- _YOUR TASK_
Your job is to return every line in the data holding the string "matmuls".

- _PROVIDED ENTRIES_
○ ○ ○ ○
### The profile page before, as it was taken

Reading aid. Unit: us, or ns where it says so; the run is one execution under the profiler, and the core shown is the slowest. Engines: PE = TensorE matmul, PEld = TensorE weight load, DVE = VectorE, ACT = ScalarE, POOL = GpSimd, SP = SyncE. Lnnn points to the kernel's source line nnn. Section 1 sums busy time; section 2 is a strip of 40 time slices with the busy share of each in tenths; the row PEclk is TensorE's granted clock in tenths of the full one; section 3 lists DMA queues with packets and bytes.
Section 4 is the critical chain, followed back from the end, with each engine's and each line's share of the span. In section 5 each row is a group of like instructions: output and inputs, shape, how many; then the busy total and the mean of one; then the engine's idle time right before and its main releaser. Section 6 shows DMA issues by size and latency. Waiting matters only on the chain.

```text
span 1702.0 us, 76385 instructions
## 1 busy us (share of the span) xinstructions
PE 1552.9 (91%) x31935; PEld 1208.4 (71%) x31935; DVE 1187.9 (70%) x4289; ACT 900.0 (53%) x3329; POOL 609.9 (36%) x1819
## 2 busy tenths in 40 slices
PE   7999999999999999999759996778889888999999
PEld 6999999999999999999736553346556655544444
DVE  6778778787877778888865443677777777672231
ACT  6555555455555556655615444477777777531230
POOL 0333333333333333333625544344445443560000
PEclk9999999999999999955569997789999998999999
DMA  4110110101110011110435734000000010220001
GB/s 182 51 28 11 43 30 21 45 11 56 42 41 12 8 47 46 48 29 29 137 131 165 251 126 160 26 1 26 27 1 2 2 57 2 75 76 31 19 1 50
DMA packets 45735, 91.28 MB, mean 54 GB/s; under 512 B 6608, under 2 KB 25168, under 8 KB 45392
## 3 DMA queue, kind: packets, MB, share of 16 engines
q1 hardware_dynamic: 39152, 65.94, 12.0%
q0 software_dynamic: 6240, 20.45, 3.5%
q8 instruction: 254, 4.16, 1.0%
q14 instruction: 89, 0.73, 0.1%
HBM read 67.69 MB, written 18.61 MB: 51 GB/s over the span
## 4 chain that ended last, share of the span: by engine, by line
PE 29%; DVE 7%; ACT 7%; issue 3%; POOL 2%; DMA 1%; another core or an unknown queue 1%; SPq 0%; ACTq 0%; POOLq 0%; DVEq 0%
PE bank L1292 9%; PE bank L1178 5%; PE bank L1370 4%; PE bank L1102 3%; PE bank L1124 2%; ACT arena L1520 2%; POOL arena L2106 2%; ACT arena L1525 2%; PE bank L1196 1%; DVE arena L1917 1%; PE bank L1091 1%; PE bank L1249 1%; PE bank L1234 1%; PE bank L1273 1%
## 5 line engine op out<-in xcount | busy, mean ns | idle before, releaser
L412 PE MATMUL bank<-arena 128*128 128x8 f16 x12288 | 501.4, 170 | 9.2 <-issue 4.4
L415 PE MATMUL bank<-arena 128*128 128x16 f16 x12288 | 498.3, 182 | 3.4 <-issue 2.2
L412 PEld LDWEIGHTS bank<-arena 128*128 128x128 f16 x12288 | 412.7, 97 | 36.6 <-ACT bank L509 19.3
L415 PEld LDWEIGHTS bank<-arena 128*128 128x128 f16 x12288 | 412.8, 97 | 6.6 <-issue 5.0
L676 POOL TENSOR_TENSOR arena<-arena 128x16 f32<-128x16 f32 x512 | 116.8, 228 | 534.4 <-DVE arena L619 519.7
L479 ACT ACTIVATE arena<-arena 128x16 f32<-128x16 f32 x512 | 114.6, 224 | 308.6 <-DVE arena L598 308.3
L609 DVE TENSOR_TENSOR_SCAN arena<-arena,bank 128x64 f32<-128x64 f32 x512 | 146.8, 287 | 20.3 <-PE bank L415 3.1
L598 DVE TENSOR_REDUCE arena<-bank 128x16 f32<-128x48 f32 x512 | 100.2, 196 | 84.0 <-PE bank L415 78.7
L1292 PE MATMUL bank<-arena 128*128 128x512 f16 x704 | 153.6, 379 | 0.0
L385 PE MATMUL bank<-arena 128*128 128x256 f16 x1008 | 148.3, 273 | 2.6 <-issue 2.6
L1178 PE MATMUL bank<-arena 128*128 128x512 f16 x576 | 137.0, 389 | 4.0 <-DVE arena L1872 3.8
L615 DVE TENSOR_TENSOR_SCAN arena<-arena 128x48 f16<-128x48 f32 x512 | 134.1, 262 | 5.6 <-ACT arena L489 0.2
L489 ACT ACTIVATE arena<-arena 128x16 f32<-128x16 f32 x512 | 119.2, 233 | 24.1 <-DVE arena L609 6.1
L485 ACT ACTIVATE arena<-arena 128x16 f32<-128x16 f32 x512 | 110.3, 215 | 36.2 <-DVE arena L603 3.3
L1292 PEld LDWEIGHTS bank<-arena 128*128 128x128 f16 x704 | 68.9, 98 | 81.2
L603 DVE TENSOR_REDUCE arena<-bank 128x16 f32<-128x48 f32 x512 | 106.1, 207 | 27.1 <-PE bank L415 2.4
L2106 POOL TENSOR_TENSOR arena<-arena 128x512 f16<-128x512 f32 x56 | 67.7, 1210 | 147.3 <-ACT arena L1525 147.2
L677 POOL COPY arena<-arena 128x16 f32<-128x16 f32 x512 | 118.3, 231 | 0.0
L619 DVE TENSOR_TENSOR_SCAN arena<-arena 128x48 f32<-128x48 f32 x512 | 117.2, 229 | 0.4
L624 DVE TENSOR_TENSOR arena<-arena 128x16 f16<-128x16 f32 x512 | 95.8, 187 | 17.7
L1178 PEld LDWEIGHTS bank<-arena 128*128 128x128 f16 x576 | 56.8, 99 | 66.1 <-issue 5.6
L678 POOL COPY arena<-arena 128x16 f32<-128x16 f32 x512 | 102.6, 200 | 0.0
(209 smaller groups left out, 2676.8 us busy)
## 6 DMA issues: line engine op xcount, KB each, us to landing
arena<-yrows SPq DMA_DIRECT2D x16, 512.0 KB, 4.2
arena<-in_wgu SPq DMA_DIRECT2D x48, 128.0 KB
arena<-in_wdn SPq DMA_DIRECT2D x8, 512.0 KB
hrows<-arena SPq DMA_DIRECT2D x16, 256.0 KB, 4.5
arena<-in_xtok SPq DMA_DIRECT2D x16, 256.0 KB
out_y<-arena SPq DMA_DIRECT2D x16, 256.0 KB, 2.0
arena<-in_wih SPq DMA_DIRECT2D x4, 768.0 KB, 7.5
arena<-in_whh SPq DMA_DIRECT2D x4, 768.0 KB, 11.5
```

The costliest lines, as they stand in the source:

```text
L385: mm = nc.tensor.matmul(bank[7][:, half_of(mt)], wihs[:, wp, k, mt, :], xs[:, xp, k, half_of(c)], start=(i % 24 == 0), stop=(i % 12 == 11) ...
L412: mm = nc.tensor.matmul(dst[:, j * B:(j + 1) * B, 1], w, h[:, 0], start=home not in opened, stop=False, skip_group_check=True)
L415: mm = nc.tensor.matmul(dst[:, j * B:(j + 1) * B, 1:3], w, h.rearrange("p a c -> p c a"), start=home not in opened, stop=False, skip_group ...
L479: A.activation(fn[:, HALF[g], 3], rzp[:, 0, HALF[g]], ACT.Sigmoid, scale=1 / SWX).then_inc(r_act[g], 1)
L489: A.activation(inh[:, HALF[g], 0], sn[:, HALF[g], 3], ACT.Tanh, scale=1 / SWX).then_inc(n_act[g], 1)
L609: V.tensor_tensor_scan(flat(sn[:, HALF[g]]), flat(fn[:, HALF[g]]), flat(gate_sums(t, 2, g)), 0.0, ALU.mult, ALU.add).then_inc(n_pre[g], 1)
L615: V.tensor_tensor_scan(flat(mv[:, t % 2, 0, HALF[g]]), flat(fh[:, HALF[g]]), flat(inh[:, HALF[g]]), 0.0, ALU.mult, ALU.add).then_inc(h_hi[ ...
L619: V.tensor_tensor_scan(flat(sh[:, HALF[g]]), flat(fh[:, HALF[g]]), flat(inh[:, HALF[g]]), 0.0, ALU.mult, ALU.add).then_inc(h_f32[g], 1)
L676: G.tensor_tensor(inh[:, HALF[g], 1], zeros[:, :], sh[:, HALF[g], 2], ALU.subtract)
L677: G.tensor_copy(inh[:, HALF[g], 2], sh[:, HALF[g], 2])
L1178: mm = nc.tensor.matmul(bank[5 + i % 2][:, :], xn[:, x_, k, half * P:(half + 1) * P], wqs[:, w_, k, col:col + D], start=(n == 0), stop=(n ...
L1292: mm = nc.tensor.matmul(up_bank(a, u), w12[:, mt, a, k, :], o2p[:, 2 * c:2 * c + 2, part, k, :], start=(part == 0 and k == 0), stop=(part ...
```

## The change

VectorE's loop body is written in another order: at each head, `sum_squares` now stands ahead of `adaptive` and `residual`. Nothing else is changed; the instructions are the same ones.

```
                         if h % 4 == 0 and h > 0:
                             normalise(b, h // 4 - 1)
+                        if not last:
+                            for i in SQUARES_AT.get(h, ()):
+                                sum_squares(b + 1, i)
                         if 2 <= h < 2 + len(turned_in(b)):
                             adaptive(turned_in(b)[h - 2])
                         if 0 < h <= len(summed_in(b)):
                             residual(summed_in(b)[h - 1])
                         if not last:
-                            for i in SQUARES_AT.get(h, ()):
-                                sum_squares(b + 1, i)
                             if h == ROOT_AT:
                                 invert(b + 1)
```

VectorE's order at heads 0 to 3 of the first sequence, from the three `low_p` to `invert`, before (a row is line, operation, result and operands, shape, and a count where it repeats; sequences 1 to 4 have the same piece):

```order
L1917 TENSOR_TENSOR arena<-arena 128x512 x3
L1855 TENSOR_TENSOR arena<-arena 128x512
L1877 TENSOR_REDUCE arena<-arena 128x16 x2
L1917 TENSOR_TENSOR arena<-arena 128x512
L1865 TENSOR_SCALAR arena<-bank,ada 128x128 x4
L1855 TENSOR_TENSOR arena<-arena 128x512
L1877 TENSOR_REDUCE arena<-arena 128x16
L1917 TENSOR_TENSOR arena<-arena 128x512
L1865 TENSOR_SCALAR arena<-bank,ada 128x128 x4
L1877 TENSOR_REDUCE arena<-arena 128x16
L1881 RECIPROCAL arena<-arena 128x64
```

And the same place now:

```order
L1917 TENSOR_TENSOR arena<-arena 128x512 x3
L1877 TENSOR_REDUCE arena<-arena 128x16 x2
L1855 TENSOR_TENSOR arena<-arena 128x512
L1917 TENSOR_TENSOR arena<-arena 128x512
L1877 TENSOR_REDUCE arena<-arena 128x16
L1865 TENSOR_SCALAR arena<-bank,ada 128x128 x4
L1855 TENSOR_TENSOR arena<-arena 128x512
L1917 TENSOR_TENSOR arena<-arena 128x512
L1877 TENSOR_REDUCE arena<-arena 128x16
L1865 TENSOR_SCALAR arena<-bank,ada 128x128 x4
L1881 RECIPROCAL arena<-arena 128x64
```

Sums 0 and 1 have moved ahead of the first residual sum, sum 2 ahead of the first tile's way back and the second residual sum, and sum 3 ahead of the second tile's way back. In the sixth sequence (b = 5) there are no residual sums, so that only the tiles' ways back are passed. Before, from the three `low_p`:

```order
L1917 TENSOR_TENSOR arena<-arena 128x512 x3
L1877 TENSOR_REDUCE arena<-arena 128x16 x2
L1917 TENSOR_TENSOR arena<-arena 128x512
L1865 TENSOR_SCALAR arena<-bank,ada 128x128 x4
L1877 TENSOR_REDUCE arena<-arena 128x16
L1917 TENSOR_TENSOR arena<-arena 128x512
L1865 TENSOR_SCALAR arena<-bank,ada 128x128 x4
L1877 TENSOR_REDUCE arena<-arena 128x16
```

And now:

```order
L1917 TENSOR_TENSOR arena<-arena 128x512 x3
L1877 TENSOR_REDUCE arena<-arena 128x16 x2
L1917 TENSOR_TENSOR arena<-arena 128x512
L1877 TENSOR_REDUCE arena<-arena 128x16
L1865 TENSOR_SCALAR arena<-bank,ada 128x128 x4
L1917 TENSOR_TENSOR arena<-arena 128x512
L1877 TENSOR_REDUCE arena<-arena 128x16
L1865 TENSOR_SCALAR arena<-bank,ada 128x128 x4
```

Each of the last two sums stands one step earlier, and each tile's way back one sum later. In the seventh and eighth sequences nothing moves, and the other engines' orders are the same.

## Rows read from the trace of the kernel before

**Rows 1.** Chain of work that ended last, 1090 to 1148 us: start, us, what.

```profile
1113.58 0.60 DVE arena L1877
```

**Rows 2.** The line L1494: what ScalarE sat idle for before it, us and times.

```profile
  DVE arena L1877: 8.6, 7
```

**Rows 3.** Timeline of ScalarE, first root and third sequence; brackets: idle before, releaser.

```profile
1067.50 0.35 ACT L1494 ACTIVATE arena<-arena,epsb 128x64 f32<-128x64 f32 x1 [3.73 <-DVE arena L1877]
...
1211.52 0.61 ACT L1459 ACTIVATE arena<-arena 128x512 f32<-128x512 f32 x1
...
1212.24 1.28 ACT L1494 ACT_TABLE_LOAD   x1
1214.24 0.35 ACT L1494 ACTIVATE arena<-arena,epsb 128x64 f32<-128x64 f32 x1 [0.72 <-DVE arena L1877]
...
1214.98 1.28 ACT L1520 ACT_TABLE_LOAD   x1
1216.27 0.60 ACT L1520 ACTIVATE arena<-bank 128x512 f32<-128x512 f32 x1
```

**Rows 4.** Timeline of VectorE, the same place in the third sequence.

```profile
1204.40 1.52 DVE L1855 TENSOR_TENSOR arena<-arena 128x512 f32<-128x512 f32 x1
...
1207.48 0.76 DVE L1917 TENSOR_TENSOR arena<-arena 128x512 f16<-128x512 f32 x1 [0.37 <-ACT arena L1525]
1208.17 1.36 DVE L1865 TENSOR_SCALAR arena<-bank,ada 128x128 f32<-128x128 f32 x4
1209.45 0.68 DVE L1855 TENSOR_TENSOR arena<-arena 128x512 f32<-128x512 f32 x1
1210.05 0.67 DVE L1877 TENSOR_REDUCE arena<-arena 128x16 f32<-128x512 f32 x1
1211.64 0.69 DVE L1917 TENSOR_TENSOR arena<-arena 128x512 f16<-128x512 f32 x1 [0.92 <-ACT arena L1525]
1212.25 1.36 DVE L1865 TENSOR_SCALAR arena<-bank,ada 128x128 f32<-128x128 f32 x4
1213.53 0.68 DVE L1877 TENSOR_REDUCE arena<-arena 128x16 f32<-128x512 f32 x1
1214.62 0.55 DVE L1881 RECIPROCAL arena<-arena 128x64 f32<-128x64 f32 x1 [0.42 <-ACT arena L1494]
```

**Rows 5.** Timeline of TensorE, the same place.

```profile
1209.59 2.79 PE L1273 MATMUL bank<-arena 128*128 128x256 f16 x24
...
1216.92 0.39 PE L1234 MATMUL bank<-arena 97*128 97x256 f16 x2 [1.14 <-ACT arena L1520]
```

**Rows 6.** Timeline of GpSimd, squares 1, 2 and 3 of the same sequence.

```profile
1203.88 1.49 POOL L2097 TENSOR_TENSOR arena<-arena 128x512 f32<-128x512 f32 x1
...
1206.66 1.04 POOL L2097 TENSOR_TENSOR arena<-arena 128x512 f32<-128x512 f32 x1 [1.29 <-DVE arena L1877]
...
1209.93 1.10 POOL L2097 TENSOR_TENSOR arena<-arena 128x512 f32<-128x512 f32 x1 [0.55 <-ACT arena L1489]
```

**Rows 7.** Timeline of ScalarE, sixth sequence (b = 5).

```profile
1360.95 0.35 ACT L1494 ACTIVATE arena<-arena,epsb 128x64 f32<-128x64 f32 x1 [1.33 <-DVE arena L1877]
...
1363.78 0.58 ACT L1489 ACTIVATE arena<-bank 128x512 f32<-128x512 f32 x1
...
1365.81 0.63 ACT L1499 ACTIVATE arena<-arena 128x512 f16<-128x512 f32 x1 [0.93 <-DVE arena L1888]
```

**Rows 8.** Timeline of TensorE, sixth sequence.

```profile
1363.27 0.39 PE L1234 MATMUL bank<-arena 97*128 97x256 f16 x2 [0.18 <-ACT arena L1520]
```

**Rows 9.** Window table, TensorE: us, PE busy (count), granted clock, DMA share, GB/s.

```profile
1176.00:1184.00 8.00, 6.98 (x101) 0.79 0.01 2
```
○ ○ ○ ○
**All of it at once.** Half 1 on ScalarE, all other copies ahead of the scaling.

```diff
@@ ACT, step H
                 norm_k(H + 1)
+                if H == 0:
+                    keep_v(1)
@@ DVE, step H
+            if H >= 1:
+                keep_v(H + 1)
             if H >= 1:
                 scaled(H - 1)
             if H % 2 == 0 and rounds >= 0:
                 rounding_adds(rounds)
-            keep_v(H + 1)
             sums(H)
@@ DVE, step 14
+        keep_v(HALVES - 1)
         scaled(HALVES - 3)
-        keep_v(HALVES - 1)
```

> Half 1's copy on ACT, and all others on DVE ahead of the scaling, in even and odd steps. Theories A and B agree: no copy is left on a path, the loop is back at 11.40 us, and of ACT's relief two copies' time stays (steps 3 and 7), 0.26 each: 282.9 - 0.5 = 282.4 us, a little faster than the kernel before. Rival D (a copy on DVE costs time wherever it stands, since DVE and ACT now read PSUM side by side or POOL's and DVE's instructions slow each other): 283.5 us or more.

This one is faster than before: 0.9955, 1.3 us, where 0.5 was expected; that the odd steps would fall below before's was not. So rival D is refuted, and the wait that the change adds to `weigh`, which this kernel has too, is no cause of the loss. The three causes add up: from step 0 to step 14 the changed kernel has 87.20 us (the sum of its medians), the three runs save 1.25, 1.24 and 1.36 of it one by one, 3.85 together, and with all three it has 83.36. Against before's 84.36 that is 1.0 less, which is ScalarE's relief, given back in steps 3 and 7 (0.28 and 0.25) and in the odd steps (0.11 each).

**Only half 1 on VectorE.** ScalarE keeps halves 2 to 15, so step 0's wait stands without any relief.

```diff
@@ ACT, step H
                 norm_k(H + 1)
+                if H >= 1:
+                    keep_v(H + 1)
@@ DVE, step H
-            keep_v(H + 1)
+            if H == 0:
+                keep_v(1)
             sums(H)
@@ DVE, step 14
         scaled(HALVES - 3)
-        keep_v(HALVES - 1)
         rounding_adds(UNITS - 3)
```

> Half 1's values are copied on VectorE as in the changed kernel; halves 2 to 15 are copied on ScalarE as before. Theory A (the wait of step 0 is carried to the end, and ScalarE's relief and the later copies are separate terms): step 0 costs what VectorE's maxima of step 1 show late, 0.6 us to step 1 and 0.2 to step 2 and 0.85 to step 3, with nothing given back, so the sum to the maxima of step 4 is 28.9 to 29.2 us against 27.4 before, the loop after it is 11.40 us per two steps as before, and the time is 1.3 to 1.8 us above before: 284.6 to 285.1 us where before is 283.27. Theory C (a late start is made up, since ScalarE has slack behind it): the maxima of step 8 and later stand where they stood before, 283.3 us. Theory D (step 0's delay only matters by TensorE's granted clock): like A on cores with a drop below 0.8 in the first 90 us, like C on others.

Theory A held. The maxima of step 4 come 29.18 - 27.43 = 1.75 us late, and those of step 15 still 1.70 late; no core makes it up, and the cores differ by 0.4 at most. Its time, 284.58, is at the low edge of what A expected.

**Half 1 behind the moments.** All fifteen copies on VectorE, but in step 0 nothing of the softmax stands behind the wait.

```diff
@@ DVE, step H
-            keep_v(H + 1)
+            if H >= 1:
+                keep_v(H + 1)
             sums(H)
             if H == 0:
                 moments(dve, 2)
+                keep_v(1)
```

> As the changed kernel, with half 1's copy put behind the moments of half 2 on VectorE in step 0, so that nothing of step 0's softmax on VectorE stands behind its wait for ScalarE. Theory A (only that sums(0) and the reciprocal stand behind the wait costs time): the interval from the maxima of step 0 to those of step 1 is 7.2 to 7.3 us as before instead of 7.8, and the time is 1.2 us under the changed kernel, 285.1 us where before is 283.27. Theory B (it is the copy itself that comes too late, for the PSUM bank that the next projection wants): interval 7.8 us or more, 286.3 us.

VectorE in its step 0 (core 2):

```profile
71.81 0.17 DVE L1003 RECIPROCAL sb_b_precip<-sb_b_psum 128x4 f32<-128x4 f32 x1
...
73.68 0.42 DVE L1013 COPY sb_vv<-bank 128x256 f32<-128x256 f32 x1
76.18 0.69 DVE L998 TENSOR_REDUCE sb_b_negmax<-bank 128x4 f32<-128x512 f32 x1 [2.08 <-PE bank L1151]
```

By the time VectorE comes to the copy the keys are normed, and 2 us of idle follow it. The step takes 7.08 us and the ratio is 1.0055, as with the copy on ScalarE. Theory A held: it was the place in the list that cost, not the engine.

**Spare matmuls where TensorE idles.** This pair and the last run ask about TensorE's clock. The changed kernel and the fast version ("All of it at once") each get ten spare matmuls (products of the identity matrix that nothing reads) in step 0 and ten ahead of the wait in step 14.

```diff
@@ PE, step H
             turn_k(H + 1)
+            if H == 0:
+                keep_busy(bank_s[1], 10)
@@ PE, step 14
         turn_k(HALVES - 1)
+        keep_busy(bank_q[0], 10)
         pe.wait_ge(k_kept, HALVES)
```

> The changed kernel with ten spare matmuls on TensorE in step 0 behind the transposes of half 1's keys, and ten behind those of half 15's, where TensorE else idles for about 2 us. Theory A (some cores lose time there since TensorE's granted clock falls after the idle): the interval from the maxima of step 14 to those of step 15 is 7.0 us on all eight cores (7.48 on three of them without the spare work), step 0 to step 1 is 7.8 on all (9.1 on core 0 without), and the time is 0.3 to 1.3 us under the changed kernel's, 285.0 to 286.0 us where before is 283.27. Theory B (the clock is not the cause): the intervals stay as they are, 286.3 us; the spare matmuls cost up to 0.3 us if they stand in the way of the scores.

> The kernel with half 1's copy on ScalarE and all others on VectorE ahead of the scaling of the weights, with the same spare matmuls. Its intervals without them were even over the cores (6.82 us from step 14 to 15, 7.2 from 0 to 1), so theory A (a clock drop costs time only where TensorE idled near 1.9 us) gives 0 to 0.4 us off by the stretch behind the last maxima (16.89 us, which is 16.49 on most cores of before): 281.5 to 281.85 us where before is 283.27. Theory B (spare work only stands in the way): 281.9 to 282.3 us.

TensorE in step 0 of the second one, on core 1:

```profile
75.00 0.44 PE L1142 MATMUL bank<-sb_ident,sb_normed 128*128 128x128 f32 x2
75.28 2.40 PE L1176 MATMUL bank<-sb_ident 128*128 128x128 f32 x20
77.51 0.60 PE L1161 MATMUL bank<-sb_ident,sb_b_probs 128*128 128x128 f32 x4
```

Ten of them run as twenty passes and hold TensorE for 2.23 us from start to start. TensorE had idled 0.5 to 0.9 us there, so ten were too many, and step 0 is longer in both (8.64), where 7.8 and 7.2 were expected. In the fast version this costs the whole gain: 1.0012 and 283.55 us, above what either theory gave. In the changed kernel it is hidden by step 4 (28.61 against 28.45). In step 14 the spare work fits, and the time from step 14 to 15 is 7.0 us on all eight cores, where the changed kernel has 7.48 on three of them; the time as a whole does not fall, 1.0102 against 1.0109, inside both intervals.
○ ○ ○ ○
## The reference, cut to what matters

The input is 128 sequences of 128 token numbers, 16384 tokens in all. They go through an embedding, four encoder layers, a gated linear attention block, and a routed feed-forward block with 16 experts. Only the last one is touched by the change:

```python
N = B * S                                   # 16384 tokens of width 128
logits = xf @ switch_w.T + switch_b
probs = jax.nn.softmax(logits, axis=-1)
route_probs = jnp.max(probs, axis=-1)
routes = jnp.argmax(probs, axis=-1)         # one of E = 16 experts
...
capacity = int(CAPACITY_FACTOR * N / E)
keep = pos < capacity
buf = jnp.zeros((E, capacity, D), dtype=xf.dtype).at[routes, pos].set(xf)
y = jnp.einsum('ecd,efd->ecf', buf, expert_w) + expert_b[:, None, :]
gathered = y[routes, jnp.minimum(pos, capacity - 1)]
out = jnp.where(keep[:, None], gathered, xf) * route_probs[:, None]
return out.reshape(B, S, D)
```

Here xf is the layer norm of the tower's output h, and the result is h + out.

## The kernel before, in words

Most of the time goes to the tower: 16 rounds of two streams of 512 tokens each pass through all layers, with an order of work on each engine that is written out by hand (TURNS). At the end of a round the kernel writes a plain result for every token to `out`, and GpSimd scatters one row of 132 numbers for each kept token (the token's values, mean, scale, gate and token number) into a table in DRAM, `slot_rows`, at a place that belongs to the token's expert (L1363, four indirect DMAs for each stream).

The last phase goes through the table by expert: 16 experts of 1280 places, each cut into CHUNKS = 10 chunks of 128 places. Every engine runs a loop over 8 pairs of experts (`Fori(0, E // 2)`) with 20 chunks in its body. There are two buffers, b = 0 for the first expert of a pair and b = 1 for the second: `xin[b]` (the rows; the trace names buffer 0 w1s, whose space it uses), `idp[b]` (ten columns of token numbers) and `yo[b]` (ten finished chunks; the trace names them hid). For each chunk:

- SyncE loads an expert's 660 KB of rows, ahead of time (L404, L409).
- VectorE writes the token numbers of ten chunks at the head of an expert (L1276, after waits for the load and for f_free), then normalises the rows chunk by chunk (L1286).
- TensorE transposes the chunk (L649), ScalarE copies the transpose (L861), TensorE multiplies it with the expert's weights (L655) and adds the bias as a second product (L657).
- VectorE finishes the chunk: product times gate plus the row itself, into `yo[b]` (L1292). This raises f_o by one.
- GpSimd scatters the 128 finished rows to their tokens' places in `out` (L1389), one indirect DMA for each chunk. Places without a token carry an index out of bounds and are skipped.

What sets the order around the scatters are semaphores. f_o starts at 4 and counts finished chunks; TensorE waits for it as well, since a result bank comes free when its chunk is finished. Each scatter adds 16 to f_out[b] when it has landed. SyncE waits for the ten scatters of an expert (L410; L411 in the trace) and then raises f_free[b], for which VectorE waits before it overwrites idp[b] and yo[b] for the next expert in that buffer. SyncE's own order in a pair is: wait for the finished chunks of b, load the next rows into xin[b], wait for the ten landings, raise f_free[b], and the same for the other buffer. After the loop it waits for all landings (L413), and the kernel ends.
○ ○ ○ ○
- _TASK SOLUTION_
**Spare matmuls where TensorE idles.** This pair and the last run ask about TensorE's clock. The changed kernel and the fast version ("All of it at once") each get ten spare matmuls (products of the identity matrix that nothing reads) in step 0 and ten ahead of the wait in step 14.
> The changed kernel with ten spare matmuls on TensorE in step 0 behind the transposes of half 1's keys, and ten behind those of half 15's, where TensorE else idles for about 2 us. Theory A (some cores lose time there since TensorE's granted clock falls after the idle): the interval from the maxima of step 14 to those of step 15 is 7.0 us on all eight cores (7.48 on three of them without the spare work), step 0 to step 1 is 7.8 on all (9.1 on core 0 without), and the time is 0.3 to 1.3 us under the changed kernel's, 285.0 to 286.0 us where before is 283.27. Theory B (the clock is not the cause): the intervals stay as they are, 286.3 us; the spare matmuls cost up to 0.3 us if they stand in the way of the scores.
> The kernel with half 1's copy on ScalarE and all others on VectorE ahead of the scaling of the weights, with the same spare matmuls. Its intervals without them were even over the cores (6.82 us from step 14 to 15, 7.2 from 0 to 1), so theory A (a clock drop costs time only where TensorE idled near 1.9 us) gives 0 to 0.4 us off by the stretch behind the last maxima (16.89 us, which is 16.49 on most cores of before): 281.5 to 281.85 us where before is 283.27. Theory B (spare work only stands in the way): 281.9 to 282.3 us.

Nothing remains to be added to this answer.